Saint-Eloi-de-Fourques, le 5 avril 2019
Monsieur le Député, cher Bruno,
Comme nous nous connaissons depuis longtemps maintenant, je pense que tu ne verras aucun problème à ce que j’opte dans ce courrier pour le tutoiement.
Dans ta réponse en date du 3 avril 2019, tu évoques mes erreurs et approximations d’interprétation, mes affabulations, voire même des arrière-pensées, alors que j’ai la curieuse sensation que votre politique éducative fait la part belle à l’arrière-monde, aux arrière-boutiques et aux intérêts privés.
Soyons factuels et reprenons, ensemble, la lecture de l’article L.421-19-17 du projet de loi « Pour une école de la confiance » qui institue la création de ces établissements publics locaux d’enseignement des savoirs fondamentaux, c’est-à-dire la fusion des CM1 et CM2 avec les classes du 1er cycle du 2nd degré. Je n’évoque même pas ici le fait que des gamins de 9 ans puissent se trouver noyer au milieu d’établissements à plusieurs centaines d’élèves où sévissent le racket, des rapports de domination et des violences des plus vieux envers les plus petits. Donc…
« Après avis de l’autorité de l’État compétente en matière d’éducation [NDLR : pas précisé… Ministère, DASEN, Inspecteur Académique], ces établissements seront créés par arrêté du représentant de l’État dans le département [NDLR : le Préfet, a priori] sur proposition conjointe des collectivités territoriales ou EPCI de rattachement du collège [NDLR : département] et des écoles concernées [NDLR : directeur ? Inspecteur Académique ?], après conclusion d’une convention entre ces collectivités« .

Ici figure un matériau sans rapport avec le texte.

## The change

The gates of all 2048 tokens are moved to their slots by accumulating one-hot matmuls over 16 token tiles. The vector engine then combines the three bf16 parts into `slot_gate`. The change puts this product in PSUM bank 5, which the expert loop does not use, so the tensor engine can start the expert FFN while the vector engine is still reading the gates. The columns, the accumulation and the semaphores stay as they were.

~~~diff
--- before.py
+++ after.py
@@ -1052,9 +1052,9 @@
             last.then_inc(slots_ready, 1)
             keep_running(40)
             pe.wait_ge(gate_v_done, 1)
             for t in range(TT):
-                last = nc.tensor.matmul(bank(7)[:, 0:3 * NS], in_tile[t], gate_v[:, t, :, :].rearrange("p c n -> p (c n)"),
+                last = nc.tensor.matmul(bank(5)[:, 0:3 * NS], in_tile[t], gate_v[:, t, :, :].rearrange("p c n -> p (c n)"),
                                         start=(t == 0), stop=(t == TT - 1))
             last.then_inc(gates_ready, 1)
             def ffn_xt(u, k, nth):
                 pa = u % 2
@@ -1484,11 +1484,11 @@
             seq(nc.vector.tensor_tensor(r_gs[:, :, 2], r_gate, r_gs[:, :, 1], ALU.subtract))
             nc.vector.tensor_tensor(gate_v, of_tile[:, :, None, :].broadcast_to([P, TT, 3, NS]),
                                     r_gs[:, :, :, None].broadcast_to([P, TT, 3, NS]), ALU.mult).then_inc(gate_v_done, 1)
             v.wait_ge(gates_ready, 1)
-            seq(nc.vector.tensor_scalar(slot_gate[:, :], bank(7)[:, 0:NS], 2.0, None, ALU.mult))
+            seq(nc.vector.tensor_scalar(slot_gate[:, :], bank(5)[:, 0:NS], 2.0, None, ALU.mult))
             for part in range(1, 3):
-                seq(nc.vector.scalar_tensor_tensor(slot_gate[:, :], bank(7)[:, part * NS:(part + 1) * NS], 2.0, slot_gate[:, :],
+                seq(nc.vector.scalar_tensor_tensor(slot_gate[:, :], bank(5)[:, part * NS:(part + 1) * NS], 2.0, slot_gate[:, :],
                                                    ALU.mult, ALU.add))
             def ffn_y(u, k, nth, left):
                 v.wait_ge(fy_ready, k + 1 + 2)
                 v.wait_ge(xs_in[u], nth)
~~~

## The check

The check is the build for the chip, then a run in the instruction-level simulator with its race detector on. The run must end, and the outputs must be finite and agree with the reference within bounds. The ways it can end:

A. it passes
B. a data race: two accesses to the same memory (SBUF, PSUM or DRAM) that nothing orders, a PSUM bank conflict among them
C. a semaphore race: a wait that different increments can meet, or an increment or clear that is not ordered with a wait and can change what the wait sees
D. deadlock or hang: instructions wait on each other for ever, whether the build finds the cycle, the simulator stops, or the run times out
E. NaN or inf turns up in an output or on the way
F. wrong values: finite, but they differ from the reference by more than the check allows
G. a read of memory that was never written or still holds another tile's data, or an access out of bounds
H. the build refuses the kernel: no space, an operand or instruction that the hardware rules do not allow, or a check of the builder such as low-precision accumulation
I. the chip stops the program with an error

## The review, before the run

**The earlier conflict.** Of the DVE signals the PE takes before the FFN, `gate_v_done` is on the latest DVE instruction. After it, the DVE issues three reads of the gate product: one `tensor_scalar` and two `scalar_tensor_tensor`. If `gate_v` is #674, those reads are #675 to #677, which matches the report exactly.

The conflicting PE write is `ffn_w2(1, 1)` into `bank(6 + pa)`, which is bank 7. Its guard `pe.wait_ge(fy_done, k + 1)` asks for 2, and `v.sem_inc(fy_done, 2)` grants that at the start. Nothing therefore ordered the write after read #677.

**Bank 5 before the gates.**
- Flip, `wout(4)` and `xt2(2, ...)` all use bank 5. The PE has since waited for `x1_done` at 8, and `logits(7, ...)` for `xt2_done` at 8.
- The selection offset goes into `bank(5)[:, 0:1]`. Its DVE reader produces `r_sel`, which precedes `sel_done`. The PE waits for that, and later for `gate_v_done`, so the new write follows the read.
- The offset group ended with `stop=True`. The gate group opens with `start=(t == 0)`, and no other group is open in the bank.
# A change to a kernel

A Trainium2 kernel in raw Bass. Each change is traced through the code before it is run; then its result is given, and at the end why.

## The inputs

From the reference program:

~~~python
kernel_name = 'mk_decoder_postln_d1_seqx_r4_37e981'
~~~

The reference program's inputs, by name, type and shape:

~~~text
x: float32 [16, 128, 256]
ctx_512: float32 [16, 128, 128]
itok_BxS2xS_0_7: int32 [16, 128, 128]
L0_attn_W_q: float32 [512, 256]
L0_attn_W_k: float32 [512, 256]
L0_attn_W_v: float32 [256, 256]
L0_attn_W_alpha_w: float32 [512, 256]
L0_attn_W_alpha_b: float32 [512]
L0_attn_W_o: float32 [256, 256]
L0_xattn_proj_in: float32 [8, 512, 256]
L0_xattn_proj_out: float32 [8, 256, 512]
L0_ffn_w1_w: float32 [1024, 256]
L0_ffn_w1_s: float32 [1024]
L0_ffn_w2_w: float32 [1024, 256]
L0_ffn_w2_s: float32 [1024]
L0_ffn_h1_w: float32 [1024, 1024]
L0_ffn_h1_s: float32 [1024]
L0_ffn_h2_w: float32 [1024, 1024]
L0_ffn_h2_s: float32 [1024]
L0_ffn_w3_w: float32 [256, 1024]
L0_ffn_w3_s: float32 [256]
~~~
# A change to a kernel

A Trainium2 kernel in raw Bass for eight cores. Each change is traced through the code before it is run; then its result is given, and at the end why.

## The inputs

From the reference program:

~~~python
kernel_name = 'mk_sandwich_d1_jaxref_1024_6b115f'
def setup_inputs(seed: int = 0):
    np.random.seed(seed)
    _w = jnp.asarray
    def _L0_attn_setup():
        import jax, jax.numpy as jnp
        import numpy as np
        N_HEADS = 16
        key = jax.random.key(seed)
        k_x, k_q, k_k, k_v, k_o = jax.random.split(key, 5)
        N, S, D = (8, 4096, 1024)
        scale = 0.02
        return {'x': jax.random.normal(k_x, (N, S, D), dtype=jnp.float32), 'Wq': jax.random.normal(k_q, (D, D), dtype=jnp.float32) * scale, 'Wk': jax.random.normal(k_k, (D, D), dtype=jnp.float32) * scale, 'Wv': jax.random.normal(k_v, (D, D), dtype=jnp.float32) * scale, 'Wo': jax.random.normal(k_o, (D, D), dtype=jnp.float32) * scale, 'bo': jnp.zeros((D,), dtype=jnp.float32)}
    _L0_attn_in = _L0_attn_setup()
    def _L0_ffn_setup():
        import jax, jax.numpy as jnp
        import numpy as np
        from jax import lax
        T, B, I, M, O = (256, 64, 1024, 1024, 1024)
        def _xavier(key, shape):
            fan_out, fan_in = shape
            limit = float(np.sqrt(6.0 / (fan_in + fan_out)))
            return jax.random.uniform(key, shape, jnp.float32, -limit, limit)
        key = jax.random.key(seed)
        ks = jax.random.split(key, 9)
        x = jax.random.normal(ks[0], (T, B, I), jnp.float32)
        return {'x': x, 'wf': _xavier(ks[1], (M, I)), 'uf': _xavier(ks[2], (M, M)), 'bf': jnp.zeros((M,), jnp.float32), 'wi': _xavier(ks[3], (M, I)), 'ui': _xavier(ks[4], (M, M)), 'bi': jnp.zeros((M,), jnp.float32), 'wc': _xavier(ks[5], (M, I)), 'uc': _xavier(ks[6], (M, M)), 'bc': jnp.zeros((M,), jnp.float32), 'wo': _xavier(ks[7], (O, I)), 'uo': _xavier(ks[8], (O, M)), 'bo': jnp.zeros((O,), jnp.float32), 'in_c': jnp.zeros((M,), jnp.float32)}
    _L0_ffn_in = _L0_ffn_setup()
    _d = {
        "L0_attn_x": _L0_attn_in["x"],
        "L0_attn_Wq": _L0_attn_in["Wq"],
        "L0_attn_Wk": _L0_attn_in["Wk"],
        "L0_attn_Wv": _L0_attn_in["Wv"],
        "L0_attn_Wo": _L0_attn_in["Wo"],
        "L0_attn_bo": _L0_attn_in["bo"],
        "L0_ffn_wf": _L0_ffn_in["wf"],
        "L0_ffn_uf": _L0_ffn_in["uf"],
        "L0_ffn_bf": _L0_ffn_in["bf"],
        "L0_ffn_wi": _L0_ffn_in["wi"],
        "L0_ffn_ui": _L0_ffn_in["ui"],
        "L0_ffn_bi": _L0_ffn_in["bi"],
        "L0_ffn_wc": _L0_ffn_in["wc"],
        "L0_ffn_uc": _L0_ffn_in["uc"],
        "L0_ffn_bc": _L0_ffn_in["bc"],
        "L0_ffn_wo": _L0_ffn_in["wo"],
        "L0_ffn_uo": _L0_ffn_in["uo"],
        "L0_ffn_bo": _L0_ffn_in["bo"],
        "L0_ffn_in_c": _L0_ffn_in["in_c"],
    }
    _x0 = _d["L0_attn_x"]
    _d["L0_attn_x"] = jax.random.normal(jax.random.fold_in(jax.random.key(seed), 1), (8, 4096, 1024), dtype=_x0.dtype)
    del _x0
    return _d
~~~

La langue française, l’absence de ponctuation peuvent générer, comme tu le sais, de grandes ambiguïtés, des approximations et des erreurs d’interprétation fort dommageables. C’est pourquoi le mieux est encore de les lever en explicitant davantage. Je te – vous – propose, concernant l’article L.421-19-17 la formulation suivante :
« Après avis de l’Inspection Académique, ces établissements seront créés par arrêté du Préfet sur proposition conjointe des collectivités territoriales ou EPCI de rattachement du collège et des communes des écoles concernées, après conclusion d’une convention entre ces collectivités exigeant l’accord de toutes les parties« .
En l’état, compte tenu de l’ambiguïté de la formulation, je pense très sincèrement que votre projet est de permettre la disparition des écoles en milieu rural, conformément aux velléités invariantes d’une technostructure d’État depuis la loi Chevènement de 1998. Je tiens à préciser que je ne suis pas un adepte de la théorie du complot. Juste un élu local de Saint-Eloi-de-Fourques depuis 2001 qui s’est battu avec l’ancien Maire, Alain Huché, pour préserver nos écoles sur notre territoire ! Or, si les CM1/CM2 s’en vont de nos campagnes, de nos communes, je ne vois pas comment, par la suite, nous pourrions retenir un mouvement de regroupement pour les maternelles, les CP/CE1/CE2.
Quand je vois la complication à mobiliser les moyens dans nos écoles dites « inclusives » pour l’encadrement d’enfants difficiles de plus en plus nombreux, oui, je pense sincèrement que votre projet est de pousser les parents à mettre leurs enfants dans le privé ! C’est d’ailleurs ce que j’ai fait pour ma fille Emma, afin de lui éviter les violences et les brutalités dont sont victimes nos enfants dans les classes de notre regroupement.
Je te prie de croire, Monsieur le Député, mon cher Bruno, en l’assurance de toute ma considération.